Legaliteitsbeginsel
● Bepaald overheidshandelen moet op een wettelijke grondslag zijn gebaseerd.
● Bevoegdheid moet voldoende specifiek, duidelijk en kenbaar zijn
● Het bestuur verkrijgt publiekrechtelijke bevoegdheid door:
1. Attributie
2. Delegatie
● Een ander oefent namens het bestuur publiekrechtelijke bevoegdheid uit door mandaat.
● Negatief overheidsoptreden: gebiedend of verbiedend beperken van vrijheid en/of
eigendom van een burger (Eingriffsverwaltung). Uitdrukkelijk een wettelijke grondslag
vereist. Het ingrijpen van de overheid in de vrijheidssfeer van de burger via een gebod of
verbod.
● Positief overheidsoptreden: Het verstrekken van steun door de overheid, zoals
subsidies en uitkeringen (Leistungsverwaltung).
● Wesentlichkeitstheorie: gaat niet om de vraag of er sprake is van negatief of positief
overheidsoptreden, maar wordt de eis van een wettelijke grondslag verbonden met het
belangrijke en fundamentele karakter van de overheidsbeslissing.

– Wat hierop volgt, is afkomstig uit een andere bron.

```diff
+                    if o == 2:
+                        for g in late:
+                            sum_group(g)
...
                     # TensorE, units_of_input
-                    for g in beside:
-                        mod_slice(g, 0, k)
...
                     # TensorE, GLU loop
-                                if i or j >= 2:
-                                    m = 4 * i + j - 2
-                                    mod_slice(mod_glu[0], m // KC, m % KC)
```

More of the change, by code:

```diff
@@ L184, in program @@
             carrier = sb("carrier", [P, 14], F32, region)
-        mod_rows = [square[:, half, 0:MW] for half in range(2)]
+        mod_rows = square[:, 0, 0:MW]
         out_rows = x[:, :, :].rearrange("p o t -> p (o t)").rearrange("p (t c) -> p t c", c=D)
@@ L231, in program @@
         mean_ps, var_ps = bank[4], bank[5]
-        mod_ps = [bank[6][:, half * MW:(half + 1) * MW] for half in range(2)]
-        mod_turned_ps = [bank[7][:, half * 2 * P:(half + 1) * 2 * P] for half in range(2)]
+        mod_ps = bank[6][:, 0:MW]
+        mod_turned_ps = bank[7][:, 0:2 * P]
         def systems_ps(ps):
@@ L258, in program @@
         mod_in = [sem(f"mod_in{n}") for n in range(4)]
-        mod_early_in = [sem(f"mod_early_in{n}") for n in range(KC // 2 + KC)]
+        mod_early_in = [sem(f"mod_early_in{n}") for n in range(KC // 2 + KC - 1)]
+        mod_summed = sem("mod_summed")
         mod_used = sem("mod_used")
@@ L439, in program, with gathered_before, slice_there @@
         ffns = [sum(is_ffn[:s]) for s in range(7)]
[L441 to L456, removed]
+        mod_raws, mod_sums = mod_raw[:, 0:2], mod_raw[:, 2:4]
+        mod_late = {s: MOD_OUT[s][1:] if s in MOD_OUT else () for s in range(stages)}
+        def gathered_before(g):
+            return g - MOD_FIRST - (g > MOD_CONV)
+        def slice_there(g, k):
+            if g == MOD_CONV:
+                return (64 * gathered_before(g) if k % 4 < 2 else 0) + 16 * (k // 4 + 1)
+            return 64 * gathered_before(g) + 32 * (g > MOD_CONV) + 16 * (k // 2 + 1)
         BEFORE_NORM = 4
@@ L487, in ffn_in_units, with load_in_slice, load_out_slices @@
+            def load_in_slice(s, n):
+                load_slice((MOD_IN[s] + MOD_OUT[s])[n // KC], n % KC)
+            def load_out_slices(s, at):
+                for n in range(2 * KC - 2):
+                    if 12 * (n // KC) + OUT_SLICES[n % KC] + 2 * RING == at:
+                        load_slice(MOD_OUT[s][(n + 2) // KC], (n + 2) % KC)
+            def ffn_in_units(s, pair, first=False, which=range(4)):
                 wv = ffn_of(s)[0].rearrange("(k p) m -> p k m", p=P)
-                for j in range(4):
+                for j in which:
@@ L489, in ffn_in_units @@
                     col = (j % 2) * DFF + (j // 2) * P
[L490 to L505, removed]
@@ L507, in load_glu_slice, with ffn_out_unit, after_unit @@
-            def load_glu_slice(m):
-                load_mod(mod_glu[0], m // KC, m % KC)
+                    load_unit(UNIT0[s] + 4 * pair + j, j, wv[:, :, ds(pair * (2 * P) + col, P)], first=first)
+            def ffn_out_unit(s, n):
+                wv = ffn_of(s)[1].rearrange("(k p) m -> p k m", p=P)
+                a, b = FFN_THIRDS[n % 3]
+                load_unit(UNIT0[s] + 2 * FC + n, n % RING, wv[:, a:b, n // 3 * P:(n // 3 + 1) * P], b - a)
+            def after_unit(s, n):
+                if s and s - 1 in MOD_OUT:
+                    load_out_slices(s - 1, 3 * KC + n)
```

● Rechtsregel Methadonbrief: voor overheidsoptreden dat feitelijk gebiedend of
verbiedend van aard is, is een wettelijke grondslag vereist.
● Rechtsregel Fluoridering: voor overheidsoptreden dat ingrijpend van aard is, is een
wettelijke grondslag vereist.
○ Uit beide arresten blijkt dat, hoewel er geen sprake was van negatief
overheidsoptreden, deze feitelijk wel dezelfde werking hadden en daarom een
wettelijke grondslag wordt vereist. Dit laat zien dat de reikwijdte van het
legaliteitsbeginsel soms verder gaat dan alleen bij negatief overheidsoptreden.
● Voor subsidies is het legaliteitsbeginsel gecodificeerd in art. 4:23 lid 1 Awb. Deze
bepaling eist een wettelijke grondslag voor subsidieverlening. Art. 4:23 lid 3 sub d Awb
geeft echter een uitzondering voor deze hoofdregel.
Specialiteitsbeginsel
Het specialiteitsbeginsel vloeit voort uit het legaliteitsbeginsel. Het specialiteitsbeginsel houdt in
dat een bestuursorgaan zijn bevoegdheid alleen mag gebruiken om een specifiek belang na te
streven. Het gaat hierbij om de reikwijdte van de bevoegdheid die is toegekend. Hun
bevoegdheden en rechten zijn dus doelgebonden.
● art. 3:4 lid 1 Awb = codificatie: verplicht afwegen van rechtstreeks bij besluit betrokken
belangen, voor zover niet uit een wettelijk voorschrift of uit de aard van de bevoegdheid
een beperking voortvloeit. Alleen de betrokken belangen mogen worden meegewogen.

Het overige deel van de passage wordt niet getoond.